[WHAT THE EXERCISE ASKS] Determine how many lines in the entries below contain the word "pool". The reply is that number alone.

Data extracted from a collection
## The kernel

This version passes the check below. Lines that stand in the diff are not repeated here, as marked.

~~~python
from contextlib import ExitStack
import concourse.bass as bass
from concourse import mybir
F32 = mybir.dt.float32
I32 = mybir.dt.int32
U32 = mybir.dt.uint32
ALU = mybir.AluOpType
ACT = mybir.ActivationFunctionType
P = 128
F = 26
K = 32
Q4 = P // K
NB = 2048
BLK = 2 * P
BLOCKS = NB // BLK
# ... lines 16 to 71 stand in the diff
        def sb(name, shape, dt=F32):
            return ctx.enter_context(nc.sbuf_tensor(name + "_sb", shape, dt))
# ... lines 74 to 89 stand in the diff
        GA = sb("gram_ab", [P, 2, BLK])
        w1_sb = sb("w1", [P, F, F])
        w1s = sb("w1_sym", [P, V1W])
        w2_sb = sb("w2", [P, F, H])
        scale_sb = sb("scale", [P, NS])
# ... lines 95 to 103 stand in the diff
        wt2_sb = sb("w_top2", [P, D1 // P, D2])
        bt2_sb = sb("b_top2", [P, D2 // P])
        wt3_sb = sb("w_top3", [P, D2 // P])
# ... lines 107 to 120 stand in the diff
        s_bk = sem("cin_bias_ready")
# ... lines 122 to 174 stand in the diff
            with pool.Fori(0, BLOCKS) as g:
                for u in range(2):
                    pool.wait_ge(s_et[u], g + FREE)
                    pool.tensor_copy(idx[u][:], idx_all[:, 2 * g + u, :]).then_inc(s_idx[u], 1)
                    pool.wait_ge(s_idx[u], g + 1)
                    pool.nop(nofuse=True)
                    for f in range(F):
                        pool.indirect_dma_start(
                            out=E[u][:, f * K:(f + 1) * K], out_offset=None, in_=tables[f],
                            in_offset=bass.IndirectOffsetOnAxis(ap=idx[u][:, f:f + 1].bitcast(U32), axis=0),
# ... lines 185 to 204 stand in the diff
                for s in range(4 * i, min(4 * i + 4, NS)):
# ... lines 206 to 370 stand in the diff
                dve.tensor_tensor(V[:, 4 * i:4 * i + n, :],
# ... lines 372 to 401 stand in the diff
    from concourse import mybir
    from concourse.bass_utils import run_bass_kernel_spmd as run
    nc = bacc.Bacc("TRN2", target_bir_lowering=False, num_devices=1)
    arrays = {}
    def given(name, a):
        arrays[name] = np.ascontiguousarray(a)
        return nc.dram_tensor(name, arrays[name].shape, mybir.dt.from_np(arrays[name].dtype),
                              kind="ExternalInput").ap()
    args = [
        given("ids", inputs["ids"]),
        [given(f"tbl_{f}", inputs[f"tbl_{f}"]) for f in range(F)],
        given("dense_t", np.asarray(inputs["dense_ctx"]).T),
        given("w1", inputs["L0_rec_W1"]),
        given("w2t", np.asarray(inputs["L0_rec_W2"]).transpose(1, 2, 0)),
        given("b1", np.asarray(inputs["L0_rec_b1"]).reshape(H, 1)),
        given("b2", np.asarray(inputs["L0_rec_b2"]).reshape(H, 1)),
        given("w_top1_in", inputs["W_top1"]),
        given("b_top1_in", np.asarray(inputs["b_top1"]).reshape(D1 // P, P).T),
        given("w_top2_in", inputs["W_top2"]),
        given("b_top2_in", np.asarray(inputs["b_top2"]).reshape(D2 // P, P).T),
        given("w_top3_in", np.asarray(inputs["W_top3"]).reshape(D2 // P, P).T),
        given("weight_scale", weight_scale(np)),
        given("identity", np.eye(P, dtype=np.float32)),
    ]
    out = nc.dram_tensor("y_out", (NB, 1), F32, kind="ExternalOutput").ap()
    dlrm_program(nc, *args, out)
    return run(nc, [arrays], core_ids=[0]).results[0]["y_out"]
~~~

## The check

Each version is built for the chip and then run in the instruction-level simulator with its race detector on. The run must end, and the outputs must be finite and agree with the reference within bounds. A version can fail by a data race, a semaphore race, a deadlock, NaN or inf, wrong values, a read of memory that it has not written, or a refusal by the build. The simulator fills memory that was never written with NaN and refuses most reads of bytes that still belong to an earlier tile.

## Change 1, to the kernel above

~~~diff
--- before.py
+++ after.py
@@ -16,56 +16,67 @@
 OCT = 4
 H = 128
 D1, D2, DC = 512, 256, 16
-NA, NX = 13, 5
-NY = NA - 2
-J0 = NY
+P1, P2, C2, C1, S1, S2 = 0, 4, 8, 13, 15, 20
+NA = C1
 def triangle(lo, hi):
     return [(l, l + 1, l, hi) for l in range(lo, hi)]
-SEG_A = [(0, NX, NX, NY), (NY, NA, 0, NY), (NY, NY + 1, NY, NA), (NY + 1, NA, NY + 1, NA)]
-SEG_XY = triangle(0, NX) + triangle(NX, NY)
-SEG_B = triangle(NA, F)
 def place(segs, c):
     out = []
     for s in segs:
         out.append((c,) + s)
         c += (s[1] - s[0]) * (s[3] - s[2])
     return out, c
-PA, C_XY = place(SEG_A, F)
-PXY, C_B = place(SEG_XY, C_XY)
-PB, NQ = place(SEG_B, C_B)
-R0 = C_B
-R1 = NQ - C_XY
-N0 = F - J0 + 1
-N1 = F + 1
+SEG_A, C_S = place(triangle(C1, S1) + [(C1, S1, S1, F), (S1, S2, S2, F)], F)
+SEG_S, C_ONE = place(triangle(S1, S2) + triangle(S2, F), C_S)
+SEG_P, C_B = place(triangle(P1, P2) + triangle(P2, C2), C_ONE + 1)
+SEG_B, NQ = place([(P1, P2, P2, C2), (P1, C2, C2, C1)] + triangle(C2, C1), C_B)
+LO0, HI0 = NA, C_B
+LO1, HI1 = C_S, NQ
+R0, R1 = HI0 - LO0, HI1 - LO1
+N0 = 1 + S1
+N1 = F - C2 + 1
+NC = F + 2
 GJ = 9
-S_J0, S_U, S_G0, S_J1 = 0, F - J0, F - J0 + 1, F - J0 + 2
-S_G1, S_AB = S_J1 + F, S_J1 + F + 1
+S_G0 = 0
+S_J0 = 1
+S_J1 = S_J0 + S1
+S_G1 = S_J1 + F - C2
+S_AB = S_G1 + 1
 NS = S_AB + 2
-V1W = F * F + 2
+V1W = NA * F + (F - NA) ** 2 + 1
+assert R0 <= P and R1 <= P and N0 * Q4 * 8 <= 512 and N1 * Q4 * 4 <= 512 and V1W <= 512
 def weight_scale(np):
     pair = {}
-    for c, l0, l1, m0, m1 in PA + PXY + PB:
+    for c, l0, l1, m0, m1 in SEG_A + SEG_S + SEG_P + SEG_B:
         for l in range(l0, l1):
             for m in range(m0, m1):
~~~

[EXERCISE ANSWER] 6